The main segment of the formal garden is at its peak in mid-to-late summer. The annual bed fills with spectacular dahlias and marigolds. Roses, bordered by a trimmed hedge of English boxwood, flourish in the warmth of the Maryland sun. Combinations of phlox, day lilies, late irises, alium, “Naked Ladies” and bleeding hearts, create color and texture. The hillside behind the pool fills with the raucous color combinations of tiger lilies and hundreds of blue-bloomed hostas.

Colhoun orders most of his plants from White Flower Farms, a Connecticut catalog company he considers “the best place to buy flowers.” (The UPS delivery man once asked Colhoun if he worked for the company.) He shies away from planting many vegetables in the garden, saying he could never eat them all. But a few edible cultivars— namely rhubarb, asparagus and raspberries— do make the cut each year.

Some of Colhoun’s favorite plants bloom during the midsummer peak. He considers himself “a big lily man.” The prize among all his lilies is the “Casa Blanca,” a fragrant white flower that produces up to 30 blossoms on a stem. “At about 6 o’clock in the evening, they’re so fragrant, you can smell them all the way to the patio,” he says of the 25 or so plants in the garden.

Neighbors may think of Colhoun as more of a gladiolus guy: He grows 300 to 400 of the tall stalks, planting several rows of bulbs every few weeks in the spring to spread the blooming period through late summer. It’s not uncommon for patrons at the Butler post office to see bunches of Colhoun’s gladioluses gracing the counters, or for Colhoun’s visitors to leave the garden cradling a bunch of blooms in their arms.

Giving away the garden’s bounty is a habit Colhoun inherited. “My mother seeded a lot of gardens,” he recalls. “When she’d break up plants, like the lilies, she would give them away, year after year. Half the gardens in this area probably owe their start to her. She’d also leave plants down on the road for people to stop and take away for free. People would leave her notes like, ‘I don’t know who you are, but I come by here every year and wanted to thank you.’”

Colhoun does not employ a gardener. When he’s not traveling, he does all the gardening himself, and he’ll proudly show off the hands that prove it— slightly calloused with a thin line of earthy grime around the nails. He’s upgraded from a hose to a computerized irrigation system but still tackles other routine tasks such as weeding the old-fashioned way.
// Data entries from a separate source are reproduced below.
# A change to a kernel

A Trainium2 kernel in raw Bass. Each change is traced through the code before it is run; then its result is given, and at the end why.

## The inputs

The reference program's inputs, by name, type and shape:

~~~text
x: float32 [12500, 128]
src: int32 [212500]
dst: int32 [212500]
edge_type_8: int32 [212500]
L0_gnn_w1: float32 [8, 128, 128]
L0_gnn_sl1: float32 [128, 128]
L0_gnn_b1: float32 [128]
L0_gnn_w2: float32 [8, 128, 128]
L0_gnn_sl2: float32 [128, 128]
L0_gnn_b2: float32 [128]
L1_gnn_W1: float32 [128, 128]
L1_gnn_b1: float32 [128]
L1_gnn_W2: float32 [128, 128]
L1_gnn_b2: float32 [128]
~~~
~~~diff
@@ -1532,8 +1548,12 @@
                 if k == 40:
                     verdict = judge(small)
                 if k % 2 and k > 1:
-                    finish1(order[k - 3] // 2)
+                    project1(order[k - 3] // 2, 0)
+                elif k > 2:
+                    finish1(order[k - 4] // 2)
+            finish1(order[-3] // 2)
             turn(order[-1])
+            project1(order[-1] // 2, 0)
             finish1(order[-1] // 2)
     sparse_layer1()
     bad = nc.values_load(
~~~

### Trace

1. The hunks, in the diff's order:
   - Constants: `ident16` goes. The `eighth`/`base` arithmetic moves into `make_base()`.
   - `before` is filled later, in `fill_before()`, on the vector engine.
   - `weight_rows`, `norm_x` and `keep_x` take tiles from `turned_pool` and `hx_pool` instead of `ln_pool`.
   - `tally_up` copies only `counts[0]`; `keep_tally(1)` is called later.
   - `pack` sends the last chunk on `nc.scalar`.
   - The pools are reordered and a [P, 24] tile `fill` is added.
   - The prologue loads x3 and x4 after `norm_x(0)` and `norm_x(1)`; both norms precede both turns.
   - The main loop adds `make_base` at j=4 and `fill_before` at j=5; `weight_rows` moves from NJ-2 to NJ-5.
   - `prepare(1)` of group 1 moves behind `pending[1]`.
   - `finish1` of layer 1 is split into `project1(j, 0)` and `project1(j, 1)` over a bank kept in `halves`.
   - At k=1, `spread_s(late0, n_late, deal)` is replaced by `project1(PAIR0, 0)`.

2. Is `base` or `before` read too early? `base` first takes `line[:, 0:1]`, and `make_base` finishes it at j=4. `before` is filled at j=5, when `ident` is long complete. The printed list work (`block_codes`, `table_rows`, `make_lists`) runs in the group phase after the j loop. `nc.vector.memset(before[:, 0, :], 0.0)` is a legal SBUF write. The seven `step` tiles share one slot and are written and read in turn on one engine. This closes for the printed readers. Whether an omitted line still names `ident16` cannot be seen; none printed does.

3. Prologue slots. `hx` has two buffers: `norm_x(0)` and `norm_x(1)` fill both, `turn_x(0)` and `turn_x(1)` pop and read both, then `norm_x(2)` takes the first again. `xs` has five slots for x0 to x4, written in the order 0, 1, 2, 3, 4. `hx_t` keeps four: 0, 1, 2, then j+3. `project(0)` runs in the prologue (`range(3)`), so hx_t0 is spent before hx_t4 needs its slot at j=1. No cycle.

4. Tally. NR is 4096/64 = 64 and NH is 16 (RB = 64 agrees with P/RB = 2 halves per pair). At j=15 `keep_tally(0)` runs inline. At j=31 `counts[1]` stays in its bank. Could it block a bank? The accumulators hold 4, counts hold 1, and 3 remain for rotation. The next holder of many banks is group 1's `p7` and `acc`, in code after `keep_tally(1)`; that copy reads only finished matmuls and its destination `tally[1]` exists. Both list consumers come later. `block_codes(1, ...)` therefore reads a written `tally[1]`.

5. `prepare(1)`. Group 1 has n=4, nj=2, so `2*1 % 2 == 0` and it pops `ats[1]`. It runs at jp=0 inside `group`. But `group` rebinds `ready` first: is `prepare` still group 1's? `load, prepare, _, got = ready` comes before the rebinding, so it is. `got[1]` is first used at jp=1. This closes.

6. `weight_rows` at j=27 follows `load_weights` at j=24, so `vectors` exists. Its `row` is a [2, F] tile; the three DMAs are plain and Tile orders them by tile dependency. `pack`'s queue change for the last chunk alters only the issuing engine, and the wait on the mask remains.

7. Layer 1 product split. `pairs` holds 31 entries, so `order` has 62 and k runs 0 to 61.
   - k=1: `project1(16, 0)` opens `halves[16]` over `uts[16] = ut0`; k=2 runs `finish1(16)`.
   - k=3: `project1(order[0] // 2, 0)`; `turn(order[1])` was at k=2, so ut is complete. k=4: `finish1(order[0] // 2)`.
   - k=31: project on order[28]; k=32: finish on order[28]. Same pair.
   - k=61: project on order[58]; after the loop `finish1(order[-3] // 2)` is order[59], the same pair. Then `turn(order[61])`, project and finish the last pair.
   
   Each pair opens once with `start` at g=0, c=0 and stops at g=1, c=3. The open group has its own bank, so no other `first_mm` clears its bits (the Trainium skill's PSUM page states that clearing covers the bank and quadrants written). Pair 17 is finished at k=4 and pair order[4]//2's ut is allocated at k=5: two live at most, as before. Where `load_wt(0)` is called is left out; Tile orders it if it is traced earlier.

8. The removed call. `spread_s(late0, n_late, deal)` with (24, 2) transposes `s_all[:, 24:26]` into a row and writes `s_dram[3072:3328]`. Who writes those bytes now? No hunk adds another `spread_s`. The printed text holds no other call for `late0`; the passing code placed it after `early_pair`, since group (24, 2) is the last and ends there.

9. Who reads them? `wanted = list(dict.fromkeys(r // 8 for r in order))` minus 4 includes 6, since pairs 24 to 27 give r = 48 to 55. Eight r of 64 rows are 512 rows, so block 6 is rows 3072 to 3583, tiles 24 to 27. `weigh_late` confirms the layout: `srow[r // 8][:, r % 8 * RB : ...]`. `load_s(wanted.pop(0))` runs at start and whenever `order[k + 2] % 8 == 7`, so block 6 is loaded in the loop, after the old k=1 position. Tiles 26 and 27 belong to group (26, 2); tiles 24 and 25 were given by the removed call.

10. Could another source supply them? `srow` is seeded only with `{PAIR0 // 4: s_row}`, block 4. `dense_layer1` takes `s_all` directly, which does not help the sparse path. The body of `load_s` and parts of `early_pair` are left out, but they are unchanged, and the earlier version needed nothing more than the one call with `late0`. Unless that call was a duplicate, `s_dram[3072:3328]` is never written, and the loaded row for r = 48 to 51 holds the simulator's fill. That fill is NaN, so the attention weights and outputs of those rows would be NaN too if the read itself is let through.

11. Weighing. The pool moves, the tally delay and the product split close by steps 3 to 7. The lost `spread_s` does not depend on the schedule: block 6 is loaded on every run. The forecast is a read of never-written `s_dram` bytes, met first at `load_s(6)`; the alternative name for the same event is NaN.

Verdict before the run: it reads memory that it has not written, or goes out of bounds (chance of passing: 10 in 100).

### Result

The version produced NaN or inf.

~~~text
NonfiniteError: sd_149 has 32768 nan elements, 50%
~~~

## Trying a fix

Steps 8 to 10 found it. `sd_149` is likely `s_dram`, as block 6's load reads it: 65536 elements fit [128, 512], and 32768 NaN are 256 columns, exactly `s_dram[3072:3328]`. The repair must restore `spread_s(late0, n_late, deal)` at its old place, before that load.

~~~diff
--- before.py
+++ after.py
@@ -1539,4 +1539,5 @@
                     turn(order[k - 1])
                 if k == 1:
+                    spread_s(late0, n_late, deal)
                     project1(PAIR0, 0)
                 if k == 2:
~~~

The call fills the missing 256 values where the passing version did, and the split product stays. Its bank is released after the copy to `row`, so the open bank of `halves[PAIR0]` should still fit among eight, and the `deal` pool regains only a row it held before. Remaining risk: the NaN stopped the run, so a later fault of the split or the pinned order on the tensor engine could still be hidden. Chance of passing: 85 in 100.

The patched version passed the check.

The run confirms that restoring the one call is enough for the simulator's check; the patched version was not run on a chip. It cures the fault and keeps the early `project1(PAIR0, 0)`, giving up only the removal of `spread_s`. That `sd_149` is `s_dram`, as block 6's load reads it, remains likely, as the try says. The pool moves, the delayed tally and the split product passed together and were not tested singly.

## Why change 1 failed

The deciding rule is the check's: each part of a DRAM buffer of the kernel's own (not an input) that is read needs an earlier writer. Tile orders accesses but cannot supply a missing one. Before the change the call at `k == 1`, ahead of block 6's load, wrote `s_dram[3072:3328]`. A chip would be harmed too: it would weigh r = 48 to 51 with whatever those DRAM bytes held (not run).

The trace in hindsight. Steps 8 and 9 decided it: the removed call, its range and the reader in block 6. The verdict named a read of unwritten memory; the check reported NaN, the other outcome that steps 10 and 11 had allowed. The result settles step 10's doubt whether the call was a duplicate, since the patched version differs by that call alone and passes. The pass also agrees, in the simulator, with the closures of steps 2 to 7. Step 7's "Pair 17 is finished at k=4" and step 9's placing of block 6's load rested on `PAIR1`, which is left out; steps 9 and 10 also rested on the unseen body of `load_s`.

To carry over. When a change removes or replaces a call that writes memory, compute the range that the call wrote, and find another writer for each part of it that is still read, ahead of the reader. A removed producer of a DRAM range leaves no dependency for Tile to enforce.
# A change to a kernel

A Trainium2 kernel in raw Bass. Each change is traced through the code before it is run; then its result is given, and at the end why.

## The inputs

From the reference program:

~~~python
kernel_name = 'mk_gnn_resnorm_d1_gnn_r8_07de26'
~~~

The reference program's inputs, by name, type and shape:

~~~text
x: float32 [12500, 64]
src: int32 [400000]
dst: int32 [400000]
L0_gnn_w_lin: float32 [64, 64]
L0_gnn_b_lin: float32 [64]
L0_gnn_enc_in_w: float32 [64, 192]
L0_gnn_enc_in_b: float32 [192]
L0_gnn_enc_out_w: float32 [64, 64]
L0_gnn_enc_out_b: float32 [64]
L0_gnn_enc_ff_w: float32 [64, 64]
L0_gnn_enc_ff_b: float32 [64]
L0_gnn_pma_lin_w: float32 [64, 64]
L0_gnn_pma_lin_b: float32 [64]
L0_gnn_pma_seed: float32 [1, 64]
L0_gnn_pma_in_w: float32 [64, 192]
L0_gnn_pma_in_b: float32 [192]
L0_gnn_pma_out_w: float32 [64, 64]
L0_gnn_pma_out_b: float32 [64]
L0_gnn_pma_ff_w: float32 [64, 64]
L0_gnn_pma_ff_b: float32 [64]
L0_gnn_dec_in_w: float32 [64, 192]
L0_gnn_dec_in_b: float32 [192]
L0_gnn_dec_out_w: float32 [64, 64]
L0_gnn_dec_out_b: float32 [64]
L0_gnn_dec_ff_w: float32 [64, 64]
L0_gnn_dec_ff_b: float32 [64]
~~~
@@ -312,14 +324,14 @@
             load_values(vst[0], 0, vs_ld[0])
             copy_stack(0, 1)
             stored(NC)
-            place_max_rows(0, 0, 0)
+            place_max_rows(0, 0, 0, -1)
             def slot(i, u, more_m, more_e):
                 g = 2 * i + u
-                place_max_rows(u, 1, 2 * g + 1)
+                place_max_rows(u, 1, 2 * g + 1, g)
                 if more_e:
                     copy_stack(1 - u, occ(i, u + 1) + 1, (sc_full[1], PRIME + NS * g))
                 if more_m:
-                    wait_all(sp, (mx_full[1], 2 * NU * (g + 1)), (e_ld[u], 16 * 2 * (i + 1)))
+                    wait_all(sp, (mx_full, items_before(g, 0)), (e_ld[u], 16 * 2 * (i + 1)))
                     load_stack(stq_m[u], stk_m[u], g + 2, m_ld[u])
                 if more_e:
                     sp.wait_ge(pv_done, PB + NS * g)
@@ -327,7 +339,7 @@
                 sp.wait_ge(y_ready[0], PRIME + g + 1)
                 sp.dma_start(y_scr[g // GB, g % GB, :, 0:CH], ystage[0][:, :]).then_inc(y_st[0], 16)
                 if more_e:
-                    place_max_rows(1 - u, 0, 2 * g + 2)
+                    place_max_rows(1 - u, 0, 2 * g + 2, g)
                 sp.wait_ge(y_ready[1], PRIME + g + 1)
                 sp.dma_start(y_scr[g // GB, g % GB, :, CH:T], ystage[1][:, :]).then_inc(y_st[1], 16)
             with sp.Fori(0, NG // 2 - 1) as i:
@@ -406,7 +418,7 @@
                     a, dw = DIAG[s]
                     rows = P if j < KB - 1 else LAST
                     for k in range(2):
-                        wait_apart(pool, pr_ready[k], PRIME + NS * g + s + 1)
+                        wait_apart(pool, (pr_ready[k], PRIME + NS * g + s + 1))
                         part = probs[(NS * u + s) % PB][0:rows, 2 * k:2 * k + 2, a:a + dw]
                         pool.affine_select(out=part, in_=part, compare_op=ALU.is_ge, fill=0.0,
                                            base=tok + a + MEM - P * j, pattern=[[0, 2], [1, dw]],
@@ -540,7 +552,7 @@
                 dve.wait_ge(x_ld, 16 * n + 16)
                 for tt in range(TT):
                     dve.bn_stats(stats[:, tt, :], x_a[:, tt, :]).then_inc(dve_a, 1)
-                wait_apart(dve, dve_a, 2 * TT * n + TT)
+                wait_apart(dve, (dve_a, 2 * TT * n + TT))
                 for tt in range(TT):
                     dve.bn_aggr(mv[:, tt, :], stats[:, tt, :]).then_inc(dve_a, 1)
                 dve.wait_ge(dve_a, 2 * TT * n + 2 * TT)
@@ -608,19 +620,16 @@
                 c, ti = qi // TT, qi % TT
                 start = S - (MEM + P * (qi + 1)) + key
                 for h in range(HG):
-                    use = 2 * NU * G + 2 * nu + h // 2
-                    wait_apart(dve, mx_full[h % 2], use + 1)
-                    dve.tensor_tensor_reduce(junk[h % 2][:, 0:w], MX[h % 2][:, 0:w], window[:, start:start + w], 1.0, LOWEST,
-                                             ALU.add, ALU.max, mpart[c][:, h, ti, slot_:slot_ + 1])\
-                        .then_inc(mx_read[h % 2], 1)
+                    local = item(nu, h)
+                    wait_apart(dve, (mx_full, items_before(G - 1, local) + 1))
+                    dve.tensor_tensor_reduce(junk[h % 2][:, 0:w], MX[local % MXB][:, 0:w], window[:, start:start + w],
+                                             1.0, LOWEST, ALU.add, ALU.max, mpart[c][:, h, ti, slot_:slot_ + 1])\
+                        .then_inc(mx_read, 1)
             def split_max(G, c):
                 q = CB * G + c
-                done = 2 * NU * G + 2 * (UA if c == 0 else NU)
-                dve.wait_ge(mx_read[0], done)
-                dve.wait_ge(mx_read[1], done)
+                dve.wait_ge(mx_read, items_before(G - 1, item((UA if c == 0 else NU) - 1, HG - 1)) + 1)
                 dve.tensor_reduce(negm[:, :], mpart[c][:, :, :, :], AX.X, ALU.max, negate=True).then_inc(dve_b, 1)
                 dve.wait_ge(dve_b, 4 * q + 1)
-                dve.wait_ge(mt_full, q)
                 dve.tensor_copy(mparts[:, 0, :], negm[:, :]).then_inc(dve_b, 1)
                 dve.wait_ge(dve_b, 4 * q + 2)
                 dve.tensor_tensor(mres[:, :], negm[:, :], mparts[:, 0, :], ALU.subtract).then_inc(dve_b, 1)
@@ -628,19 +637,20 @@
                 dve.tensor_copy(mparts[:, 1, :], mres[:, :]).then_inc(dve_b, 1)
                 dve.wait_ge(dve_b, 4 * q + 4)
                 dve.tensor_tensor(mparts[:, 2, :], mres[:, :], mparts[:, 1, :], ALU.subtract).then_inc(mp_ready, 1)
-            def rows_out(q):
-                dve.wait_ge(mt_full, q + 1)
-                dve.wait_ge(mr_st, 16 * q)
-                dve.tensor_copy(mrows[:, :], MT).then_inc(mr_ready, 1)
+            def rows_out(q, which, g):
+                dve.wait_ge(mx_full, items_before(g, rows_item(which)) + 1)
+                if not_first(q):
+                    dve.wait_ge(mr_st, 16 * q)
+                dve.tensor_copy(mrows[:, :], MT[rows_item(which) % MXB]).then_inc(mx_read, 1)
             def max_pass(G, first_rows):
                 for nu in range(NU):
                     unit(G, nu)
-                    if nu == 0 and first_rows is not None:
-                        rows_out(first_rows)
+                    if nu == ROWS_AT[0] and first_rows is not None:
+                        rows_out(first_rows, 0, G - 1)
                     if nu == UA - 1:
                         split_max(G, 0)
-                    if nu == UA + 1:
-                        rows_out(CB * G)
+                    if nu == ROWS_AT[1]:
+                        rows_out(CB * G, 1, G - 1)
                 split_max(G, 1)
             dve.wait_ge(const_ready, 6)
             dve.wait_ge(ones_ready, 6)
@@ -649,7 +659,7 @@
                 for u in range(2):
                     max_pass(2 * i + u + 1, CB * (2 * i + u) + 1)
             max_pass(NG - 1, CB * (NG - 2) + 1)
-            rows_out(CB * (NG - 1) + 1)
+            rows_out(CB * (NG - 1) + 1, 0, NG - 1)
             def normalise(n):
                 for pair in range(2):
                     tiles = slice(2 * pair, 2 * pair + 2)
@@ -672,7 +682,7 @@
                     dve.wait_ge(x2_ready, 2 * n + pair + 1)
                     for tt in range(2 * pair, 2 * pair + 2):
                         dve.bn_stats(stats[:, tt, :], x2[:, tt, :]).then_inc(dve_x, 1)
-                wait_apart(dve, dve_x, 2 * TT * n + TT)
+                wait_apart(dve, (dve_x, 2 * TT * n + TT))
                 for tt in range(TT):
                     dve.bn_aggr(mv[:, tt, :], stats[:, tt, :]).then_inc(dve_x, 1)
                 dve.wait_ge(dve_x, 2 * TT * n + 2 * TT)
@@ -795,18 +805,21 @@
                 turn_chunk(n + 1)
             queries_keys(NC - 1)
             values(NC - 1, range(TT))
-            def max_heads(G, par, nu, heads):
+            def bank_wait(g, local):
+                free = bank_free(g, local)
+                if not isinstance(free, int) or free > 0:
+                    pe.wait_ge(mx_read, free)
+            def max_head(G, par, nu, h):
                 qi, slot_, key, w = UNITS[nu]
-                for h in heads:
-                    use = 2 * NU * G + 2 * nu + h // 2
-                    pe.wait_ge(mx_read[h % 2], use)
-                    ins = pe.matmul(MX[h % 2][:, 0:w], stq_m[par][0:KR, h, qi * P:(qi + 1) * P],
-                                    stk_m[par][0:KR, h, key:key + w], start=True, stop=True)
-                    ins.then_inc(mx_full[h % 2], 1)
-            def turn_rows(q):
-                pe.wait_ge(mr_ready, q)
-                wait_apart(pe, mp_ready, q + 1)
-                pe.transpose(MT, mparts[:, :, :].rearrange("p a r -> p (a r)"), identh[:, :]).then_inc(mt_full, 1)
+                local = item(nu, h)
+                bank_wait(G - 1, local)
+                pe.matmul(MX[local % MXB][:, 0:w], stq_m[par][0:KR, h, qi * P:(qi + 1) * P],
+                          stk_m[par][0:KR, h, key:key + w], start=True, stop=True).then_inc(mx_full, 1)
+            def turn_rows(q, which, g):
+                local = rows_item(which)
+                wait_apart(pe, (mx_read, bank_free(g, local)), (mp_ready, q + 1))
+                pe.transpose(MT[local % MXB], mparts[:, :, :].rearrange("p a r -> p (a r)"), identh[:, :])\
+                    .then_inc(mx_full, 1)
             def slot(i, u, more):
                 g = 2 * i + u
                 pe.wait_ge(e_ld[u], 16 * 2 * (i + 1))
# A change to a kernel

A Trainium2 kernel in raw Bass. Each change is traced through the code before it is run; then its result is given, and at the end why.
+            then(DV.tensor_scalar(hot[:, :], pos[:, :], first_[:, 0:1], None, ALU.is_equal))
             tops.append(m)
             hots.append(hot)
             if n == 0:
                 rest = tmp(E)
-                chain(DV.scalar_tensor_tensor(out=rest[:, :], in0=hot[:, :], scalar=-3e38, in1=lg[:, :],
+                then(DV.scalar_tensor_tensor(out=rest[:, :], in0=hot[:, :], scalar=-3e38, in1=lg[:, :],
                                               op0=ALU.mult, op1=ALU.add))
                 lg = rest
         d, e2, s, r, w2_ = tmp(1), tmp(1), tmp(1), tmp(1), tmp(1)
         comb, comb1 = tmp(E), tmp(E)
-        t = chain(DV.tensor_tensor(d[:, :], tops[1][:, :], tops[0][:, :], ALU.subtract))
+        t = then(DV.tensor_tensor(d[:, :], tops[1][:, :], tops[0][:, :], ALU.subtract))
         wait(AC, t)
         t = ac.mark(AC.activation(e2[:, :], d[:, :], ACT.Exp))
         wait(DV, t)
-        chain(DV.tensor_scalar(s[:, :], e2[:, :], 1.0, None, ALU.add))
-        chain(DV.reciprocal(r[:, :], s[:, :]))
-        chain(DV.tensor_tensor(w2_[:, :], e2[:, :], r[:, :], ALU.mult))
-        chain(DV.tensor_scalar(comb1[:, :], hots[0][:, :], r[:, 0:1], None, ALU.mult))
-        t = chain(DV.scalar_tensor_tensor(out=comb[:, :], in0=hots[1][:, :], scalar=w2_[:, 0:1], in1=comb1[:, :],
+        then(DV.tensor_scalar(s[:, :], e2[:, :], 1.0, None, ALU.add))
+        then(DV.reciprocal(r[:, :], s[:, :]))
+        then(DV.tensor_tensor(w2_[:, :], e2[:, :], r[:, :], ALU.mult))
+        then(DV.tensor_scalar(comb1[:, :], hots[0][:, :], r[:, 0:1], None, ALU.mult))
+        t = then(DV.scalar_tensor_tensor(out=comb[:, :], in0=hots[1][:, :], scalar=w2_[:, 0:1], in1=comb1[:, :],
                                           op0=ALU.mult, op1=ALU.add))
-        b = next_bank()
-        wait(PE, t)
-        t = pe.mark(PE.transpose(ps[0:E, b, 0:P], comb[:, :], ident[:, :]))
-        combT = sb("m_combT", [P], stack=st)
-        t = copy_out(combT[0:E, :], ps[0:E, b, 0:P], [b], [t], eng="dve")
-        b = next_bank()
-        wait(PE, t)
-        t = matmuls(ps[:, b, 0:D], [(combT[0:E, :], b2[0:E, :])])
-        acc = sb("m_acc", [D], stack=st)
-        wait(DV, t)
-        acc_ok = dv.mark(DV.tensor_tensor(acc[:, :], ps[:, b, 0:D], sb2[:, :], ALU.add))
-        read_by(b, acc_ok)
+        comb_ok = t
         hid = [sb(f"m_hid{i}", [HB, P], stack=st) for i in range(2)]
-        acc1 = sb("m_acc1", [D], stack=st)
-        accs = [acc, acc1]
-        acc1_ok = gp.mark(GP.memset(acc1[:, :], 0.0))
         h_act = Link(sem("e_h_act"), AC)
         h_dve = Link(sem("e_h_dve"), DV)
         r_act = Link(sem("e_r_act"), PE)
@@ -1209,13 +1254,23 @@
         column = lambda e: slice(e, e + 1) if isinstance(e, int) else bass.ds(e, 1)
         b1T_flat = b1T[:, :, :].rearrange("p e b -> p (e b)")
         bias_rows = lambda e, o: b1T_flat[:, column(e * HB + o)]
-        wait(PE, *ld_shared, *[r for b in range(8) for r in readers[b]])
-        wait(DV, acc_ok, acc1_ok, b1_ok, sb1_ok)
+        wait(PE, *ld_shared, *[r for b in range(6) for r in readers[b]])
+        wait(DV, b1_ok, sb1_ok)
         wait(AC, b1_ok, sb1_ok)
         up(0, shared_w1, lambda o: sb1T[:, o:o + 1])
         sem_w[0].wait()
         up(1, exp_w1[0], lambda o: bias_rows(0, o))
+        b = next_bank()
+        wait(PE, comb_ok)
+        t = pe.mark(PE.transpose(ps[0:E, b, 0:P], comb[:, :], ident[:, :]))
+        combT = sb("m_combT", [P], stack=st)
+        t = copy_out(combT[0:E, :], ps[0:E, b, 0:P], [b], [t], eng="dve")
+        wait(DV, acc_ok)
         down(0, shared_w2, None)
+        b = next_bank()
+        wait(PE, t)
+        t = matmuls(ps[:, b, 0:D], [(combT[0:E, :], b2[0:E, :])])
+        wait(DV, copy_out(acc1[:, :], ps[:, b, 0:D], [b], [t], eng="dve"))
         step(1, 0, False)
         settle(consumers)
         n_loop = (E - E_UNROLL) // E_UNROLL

He spends several hours a day “on patrol,” as his grown children call it, pulling weeds, picking up sticks and putting the garden to right again.

When he’s away, he relies on the tenant of the cottage on the property to care for the garden. In exchange for free rent, the occupant works a certain amount of time each month, leaving the landlord free to pursue his other interests— travel and photography. Colhoun hopes to pull all three vocations into a book about his excursions; an entire chapter will be dedicated to flowers he has photographed around the world.

Colhoun’s home is filled with family photographs, many taken in the garden. A plaque on a teak bench in the garden reads “In Loving Memory of Granny Colhoun & Her Garden,” forever commemorating the woman who began it all.

Considering that Colhoun has four children and eight grandchildren, it seems likely that lovely memories will continue to propagate here as surely as the glads and lilies. References to family come naturally to Colhoun when he talks about growing plants. “A mature garden is so different from a young garden, and you can’t make it grow up overnight,” he says. “I think gardening is about hope, because when a plant goes into the ground, like a baby, you have no idea what it will look like in adulthood. So you tend them and hope they grow up to the aspirations you have for them.”